Abstract:The generalization error bound of support vector machine (SVM) depends on the ratio of radius and margin, while standard SVM only considers the maximization of the margin but ignores the minimization of the radius. Several approaches have been proposed to integrate radius and margin for joint learning of feature transformation and SVM classifier. However, most of them either require the form of the transformation matrix to be diagonal, or are non-convex and computationally expensive.
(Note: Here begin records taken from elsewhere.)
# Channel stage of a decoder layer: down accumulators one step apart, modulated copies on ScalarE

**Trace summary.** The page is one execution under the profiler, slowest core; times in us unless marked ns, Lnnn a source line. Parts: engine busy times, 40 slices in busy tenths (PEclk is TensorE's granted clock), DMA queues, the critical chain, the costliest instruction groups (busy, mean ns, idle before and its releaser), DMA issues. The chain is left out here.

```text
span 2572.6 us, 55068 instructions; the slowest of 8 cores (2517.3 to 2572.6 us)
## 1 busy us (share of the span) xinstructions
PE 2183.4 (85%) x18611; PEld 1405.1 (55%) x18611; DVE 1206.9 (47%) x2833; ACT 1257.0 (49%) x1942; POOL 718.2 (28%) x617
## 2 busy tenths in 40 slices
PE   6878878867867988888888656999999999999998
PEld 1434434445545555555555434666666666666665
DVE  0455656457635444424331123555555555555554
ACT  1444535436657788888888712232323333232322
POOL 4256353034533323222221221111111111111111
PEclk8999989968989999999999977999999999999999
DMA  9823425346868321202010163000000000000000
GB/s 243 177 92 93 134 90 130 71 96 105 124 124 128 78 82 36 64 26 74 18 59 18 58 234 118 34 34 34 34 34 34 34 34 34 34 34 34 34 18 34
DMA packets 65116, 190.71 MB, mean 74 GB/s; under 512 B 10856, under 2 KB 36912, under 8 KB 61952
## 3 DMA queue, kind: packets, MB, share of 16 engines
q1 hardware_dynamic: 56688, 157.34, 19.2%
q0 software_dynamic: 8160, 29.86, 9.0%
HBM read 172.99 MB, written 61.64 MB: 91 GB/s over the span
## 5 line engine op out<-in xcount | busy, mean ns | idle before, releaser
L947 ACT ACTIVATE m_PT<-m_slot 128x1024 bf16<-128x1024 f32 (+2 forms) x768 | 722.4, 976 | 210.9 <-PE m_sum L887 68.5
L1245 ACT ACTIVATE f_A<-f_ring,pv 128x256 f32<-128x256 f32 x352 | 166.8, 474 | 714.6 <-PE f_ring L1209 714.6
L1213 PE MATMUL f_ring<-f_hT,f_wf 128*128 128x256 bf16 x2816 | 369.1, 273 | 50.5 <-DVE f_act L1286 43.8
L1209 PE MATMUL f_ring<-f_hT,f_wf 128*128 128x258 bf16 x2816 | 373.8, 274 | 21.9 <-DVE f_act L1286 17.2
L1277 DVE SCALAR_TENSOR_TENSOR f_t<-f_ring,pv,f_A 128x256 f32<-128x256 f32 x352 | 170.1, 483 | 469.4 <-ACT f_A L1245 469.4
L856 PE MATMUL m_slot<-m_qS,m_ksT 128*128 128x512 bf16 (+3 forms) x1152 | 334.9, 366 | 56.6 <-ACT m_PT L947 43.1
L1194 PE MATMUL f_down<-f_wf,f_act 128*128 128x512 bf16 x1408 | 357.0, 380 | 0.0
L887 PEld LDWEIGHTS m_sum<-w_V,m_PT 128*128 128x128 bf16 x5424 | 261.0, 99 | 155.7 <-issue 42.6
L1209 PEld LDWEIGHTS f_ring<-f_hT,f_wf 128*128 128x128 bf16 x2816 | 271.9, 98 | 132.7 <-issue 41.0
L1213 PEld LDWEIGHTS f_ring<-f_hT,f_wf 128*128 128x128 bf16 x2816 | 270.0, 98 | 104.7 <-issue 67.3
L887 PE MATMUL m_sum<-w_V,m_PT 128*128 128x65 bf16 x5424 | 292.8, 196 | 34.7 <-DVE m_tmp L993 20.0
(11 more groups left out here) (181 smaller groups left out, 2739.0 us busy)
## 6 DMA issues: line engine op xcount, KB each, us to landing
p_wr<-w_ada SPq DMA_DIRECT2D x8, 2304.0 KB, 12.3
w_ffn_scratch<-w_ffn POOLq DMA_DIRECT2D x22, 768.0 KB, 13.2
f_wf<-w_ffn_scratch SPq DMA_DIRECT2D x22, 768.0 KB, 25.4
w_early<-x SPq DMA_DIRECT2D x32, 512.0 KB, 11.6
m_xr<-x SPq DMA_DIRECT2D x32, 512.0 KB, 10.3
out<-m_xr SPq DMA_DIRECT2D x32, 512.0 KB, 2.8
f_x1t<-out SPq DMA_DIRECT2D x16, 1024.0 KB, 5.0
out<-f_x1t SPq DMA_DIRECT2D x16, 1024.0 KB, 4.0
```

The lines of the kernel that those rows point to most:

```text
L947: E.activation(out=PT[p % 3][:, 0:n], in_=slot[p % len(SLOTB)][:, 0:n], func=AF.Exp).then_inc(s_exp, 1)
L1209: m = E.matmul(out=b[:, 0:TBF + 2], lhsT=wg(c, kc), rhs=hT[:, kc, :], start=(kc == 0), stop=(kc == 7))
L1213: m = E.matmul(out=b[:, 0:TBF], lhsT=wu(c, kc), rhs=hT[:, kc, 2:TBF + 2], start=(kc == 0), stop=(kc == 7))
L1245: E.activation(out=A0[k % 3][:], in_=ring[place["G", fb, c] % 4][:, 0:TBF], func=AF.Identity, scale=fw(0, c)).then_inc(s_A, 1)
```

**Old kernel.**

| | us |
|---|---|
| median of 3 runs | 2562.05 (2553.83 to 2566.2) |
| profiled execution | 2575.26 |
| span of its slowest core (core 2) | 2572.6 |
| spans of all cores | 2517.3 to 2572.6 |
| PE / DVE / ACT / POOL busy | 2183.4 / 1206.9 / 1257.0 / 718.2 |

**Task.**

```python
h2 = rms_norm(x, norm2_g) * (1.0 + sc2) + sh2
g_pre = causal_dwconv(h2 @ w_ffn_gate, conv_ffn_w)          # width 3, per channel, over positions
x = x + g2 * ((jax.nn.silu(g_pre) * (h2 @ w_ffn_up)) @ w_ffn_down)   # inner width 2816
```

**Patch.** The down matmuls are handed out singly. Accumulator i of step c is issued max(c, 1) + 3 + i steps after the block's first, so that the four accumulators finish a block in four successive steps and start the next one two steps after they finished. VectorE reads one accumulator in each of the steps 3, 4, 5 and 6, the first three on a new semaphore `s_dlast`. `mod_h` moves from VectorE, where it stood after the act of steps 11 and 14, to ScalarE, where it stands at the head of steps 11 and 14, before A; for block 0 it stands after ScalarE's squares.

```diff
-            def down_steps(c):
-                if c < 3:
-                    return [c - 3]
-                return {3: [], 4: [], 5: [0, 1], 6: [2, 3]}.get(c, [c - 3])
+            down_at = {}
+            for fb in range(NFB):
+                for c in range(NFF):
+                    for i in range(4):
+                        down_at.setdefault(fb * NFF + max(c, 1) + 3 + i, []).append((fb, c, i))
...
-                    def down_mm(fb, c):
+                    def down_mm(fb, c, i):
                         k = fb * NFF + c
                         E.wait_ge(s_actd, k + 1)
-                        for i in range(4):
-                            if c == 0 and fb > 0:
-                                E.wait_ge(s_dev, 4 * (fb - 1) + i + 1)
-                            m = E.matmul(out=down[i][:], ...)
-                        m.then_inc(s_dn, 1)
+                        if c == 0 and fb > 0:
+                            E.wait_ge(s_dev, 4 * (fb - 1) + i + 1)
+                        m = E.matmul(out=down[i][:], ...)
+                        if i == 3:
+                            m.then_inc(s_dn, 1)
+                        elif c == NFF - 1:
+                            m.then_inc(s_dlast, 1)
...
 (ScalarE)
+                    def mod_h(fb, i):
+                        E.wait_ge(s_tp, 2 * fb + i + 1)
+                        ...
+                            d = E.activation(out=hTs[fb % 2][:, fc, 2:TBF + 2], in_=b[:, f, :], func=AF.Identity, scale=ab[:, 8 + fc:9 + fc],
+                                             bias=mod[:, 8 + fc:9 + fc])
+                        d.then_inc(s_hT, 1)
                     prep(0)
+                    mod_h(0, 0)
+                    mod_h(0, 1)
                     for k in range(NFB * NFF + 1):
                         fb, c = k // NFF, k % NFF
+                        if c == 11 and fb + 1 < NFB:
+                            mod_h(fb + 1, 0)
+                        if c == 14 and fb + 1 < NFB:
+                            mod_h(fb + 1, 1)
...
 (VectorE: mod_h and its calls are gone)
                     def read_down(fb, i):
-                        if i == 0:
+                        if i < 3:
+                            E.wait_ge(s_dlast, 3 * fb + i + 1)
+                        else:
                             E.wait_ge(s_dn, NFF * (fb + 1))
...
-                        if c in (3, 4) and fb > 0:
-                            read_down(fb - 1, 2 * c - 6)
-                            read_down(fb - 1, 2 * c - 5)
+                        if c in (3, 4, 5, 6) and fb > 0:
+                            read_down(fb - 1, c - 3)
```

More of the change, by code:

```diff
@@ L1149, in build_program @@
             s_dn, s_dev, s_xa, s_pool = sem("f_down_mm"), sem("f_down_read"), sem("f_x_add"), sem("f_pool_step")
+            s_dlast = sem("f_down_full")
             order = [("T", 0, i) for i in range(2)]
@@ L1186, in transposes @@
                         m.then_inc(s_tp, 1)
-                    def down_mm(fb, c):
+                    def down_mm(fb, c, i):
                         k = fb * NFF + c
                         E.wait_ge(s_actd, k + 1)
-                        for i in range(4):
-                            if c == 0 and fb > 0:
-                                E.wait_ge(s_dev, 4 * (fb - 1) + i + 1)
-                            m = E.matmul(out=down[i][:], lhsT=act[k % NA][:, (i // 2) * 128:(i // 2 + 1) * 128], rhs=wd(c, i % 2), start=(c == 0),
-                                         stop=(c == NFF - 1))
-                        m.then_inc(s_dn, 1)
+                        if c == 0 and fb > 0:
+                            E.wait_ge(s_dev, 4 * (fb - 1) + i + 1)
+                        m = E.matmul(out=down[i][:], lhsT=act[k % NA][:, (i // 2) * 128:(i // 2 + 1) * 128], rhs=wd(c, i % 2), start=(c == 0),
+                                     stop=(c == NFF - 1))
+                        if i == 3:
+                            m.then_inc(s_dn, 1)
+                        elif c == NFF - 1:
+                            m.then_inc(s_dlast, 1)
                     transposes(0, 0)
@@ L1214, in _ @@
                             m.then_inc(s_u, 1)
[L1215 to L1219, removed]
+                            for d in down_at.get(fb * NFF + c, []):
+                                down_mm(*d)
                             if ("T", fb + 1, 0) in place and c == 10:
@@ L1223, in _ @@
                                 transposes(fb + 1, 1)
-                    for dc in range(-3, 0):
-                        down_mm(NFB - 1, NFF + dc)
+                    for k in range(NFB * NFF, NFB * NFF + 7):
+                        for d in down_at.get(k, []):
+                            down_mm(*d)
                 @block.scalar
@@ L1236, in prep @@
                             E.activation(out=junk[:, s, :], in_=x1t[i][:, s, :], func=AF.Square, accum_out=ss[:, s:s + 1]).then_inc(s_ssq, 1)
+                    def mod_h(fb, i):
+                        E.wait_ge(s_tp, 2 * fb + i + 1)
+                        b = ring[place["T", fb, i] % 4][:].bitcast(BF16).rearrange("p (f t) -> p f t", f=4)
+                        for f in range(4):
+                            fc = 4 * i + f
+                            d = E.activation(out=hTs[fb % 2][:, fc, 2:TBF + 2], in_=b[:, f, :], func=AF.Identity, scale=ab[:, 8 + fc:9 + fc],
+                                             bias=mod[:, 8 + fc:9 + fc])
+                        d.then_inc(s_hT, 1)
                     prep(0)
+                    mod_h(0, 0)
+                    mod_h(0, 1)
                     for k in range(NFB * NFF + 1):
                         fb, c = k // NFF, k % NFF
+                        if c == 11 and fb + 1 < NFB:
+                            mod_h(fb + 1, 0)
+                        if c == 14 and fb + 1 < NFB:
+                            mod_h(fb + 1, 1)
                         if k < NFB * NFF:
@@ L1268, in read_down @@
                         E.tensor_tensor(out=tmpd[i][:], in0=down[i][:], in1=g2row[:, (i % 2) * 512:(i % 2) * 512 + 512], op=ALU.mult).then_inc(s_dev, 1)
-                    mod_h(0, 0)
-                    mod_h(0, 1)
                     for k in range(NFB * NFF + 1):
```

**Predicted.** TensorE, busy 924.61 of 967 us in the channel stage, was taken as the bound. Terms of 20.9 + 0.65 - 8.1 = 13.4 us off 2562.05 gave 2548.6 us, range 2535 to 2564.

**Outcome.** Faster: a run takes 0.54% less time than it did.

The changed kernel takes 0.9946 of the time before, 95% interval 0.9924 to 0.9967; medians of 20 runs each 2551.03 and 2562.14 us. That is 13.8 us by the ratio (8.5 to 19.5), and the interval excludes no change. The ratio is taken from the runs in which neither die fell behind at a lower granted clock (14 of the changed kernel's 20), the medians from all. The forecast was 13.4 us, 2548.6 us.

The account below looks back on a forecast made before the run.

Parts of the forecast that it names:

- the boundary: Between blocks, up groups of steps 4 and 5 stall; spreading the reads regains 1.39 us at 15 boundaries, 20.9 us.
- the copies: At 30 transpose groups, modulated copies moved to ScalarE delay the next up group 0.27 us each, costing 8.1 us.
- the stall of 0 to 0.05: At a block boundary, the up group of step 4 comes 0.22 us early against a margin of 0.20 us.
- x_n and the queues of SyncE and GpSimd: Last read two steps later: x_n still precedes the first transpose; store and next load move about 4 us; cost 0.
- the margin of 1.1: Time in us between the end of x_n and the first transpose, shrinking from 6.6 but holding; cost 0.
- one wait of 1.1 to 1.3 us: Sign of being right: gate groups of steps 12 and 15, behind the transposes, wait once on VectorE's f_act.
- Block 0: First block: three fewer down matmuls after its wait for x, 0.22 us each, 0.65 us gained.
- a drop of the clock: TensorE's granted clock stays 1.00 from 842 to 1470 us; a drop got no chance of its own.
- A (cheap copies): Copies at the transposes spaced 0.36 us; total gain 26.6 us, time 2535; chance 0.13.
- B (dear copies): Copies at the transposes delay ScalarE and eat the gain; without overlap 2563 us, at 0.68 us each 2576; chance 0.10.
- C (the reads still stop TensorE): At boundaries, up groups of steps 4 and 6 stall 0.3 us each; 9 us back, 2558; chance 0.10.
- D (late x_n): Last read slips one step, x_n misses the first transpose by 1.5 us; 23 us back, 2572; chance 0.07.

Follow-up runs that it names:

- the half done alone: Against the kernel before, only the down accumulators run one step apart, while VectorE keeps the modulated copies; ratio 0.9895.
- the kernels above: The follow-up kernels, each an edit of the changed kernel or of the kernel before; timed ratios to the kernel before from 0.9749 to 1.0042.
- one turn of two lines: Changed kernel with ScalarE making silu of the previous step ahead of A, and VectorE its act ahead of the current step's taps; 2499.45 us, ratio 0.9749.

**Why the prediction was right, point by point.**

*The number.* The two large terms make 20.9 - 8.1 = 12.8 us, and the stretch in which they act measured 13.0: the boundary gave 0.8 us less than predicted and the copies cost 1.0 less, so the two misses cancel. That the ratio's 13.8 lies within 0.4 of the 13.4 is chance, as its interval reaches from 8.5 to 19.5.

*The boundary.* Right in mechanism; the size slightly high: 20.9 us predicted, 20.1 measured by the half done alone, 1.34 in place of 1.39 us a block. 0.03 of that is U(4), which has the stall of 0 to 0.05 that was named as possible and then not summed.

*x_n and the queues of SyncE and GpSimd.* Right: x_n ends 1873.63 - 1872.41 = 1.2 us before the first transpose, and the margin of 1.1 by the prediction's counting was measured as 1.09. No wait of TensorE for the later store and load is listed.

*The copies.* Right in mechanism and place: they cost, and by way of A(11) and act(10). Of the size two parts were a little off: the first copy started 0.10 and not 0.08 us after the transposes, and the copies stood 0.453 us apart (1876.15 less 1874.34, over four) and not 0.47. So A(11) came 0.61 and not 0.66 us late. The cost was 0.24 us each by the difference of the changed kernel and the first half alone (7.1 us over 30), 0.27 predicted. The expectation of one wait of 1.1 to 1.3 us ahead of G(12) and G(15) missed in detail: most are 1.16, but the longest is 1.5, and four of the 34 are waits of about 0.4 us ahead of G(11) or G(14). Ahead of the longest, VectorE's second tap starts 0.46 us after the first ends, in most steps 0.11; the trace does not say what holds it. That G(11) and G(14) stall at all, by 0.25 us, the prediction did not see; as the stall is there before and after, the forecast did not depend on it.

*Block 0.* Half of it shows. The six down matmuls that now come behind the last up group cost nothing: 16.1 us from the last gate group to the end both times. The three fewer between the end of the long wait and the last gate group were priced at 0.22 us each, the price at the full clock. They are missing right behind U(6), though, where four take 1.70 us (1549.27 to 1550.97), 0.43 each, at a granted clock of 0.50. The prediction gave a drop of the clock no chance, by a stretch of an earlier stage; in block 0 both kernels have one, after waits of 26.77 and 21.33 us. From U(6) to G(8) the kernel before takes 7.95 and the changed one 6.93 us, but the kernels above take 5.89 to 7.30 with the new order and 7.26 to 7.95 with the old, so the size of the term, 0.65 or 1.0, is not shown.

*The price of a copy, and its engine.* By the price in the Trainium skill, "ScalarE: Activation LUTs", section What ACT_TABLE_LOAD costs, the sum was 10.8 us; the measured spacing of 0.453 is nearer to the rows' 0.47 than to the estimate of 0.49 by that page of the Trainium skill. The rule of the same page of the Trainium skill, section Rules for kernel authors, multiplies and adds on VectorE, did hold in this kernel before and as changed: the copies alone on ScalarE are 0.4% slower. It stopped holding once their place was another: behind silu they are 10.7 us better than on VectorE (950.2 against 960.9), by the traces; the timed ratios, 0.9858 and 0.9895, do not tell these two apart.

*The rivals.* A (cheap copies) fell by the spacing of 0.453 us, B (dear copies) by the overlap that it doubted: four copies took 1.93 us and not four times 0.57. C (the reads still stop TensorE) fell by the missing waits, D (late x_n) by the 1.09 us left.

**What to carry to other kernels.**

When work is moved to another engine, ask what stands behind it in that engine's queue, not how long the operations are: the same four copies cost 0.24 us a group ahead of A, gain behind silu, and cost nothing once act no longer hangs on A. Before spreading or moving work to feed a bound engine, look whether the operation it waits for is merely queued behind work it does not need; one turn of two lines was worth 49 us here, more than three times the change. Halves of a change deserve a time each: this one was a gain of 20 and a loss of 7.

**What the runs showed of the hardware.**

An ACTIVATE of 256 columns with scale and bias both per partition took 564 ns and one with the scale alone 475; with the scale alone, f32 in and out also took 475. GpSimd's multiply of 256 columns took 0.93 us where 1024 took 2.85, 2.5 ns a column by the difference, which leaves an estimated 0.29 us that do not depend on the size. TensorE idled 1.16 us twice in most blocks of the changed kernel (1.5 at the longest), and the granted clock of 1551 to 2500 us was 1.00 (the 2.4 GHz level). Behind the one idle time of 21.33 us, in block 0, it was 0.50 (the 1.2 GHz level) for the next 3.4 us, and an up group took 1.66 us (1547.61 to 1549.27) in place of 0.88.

In this paper, we suggest a novel approximation for the radius of minimum enclosing ball (MEB) in feature space, and then propose a convex radius-margin based SVM model for joint learning of feature transformation and SVM classifier, i.e., F-SVM. An alternating minimization method is adopted to solve the F-SVM model, where the feature transformation is updatedvia gradient descent and the classifier is updated by employing the existing SVM solver. By incorporating with kernel principal component analysis, F-SVM is further extended for joint learning of nonlinear transformation and classifier. Experimental results on the UCI machine learning datasets and the LFW face datasets show that F-SVM outperforms the standard SVM and the existing radius-margin based SVMs, e.g., RMM, R-SVM+ and R-SVM+{\mu}.